Certainly the track records of young stars and their even younger siblings do not compare favorably. Kevin Dillon is unlikely to ever be nominated for an Oscar like his brother Matt. Jamie Lynn Spears is 16 now but needs her last name, made famous by her pop starlet sister Britney, to gain any semblance of recognition. And Ashlee Simpson's nose job has thus far failed to turn her into big sister Jessica.
"A good parent, I would hope, would rather have an average child than one with a personal fortune but a slew of personal problems to go with it," said Mischel. "Drug and alcohol problems affect many people but they're often exacerbated by money and star status at a young age."
Psychotherapist Licia Ginne said that there is no one factor that explains why certain parents covet fame for their children and are prepared to go to any lengths to get it.
"Part of why mothers do this is very complicated, and the reasons come from their own history and genetic makeup," Ginne told ABC News. "However, much of the motive is often financial gain or a desire to make up for an opportunity they missed when they were young."
Hollywood Parents Aren't Alone
Examples of pushy parents living vicariously through their offspring can be seen by visiting a high school football game on Friday night or a kids' soccer game on a Sunday afternoon. Whether they're children are boys or girls and whether they're playing at age 10 or age 16, certain parents are likely to be there who cross the line from encouragement to bullying.
"This kind of pressure is not healthy for a child, and parents who push them this hard are not helping the child grow and develop," said Ginne, who has more than 25 years of experience working in the mental health field. "In (the case of the Lohans) there is narcissism involved where the mother wanted a particular lifestyle, and now she is taking advantage of the secondary media and living it."

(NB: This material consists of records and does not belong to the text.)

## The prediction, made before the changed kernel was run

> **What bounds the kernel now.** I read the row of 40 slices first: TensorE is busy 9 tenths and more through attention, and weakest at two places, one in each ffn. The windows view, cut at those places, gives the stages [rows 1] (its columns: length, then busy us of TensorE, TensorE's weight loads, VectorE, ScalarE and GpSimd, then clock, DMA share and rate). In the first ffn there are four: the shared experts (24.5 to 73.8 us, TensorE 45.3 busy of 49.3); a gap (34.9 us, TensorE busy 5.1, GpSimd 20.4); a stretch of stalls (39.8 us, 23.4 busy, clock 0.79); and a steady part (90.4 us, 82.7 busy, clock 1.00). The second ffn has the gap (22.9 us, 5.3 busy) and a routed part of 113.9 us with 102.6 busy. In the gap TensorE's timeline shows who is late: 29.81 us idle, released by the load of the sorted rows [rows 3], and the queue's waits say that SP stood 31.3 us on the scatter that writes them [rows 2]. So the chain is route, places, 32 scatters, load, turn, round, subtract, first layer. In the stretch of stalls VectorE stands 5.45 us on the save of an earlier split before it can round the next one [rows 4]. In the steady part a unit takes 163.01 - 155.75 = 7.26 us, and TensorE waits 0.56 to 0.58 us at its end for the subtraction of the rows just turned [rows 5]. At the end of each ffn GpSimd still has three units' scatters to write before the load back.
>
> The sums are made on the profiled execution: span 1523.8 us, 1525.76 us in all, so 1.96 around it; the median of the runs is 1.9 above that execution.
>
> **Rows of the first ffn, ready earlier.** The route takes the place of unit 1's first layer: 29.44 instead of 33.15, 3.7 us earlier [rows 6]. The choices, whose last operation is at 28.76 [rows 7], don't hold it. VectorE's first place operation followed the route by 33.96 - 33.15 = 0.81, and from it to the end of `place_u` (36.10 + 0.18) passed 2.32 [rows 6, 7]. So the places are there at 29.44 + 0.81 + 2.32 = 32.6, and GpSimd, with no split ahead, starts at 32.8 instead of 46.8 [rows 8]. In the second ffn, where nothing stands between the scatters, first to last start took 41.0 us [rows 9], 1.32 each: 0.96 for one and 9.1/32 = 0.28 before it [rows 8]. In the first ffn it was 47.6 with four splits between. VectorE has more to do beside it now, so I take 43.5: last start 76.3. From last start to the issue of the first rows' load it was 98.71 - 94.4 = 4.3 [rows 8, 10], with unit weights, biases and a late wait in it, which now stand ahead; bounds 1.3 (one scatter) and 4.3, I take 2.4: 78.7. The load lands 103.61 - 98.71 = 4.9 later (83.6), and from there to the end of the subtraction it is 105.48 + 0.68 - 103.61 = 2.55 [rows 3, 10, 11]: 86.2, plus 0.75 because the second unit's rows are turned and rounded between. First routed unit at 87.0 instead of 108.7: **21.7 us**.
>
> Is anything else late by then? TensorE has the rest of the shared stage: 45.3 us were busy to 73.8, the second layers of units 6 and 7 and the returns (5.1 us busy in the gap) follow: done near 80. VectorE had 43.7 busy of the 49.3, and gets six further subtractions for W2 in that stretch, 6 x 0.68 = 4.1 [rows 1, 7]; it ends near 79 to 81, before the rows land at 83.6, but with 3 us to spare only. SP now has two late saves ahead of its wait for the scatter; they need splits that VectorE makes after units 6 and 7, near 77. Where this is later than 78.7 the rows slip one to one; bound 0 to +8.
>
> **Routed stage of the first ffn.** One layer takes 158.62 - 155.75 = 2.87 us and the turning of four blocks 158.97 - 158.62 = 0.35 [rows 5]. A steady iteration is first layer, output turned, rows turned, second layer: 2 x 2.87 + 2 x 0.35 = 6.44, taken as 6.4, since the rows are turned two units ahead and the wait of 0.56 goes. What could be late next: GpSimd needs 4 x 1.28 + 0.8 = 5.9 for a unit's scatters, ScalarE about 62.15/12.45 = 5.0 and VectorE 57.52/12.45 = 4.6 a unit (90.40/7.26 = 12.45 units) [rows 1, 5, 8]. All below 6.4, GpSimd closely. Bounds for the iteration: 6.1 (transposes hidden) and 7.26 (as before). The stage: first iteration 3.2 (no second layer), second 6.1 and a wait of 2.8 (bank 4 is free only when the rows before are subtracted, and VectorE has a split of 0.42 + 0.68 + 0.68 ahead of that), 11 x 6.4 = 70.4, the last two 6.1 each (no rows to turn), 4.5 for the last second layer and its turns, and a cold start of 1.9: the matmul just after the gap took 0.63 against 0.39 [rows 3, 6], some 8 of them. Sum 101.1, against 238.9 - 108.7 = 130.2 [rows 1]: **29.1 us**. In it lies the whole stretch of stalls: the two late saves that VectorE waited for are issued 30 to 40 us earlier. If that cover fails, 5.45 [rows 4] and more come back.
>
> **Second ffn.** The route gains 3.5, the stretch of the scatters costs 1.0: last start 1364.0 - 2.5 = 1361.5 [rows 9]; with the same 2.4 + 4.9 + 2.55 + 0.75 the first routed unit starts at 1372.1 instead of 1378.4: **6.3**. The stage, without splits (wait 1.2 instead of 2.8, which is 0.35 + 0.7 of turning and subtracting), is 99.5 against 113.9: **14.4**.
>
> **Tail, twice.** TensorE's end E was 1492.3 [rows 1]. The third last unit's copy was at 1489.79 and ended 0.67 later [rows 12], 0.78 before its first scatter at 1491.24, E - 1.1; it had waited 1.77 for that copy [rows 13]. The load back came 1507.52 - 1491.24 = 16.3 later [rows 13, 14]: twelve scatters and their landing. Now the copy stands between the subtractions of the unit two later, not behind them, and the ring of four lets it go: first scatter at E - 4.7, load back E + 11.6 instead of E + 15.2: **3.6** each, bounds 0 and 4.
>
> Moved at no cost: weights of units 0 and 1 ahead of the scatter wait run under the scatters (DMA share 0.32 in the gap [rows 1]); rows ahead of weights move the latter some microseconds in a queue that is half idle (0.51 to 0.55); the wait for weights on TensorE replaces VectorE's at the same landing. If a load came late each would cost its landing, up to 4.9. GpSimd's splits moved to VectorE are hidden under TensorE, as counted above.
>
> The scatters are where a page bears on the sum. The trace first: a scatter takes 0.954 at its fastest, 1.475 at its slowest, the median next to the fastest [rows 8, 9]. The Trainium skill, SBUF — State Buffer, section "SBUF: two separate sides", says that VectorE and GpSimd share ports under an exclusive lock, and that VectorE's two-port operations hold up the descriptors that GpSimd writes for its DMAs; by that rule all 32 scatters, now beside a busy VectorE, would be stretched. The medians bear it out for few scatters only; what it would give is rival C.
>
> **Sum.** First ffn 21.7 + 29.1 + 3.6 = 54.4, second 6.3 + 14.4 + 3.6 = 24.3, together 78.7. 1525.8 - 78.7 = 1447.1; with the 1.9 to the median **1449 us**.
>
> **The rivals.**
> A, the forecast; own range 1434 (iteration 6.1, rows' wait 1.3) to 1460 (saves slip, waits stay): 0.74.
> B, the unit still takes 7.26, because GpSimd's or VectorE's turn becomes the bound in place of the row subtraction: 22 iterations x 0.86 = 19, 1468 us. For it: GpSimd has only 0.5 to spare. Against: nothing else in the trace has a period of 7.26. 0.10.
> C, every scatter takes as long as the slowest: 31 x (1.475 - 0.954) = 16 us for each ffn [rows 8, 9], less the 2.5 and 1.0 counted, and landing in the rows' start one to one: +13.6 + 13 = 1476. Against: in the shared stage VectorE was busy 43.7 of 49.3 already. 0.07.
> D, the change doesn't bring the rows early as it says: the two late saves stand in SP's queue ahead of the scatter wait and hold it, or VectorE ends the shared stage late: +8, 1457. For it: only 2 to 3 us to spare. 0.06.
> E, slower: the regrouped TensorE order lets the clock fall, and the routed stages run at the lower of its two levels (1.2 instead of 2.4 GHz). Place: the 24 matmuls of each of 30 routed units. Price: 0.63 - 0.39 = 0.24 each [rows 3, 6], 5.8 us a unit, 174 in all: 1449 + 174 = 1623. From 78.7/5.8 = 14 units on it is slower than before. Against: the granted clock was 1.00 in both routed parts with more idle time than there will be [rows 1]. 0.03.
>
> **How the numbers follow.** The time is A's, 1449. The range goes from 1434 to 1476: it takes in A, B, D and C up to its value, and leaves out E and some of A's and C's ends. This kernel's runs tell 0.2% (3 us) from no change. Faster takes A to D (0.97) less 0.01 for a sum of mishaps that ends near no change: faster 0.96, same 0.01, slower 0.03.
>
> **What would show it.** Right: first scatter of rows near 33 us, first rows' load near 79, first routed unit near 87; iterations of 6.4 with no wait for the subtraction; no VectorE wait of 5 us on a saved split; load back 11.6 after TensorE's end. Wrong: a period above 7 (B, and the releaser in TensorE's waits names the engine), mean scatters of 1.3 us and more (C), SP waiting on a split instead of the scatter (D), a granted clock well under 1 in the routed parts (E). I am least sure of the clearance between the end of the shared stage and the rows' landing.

Whether Lohan had always planned to try and take center stage from her children is not known, but some who see the entertainment world up close believe moral standards are slipping across the board.
"It is ironic and poignant that shame has been filleted from American dialogue," said Michael Levine, a Los Angeles public relations expert who has represented numerous Hollywood A-listers. "My opinion has to do with society at large, but in the Lohan case the most peculiar aspect is that this can be happening when Lindsay is in so much pain."
So the trend of pushy parents who hope to be carried through their later years by their children's fame appears to still be in full flow. At least Lohan shares her daughter's skinny frame -- otherwise Lindsay's knees may have buckled by now.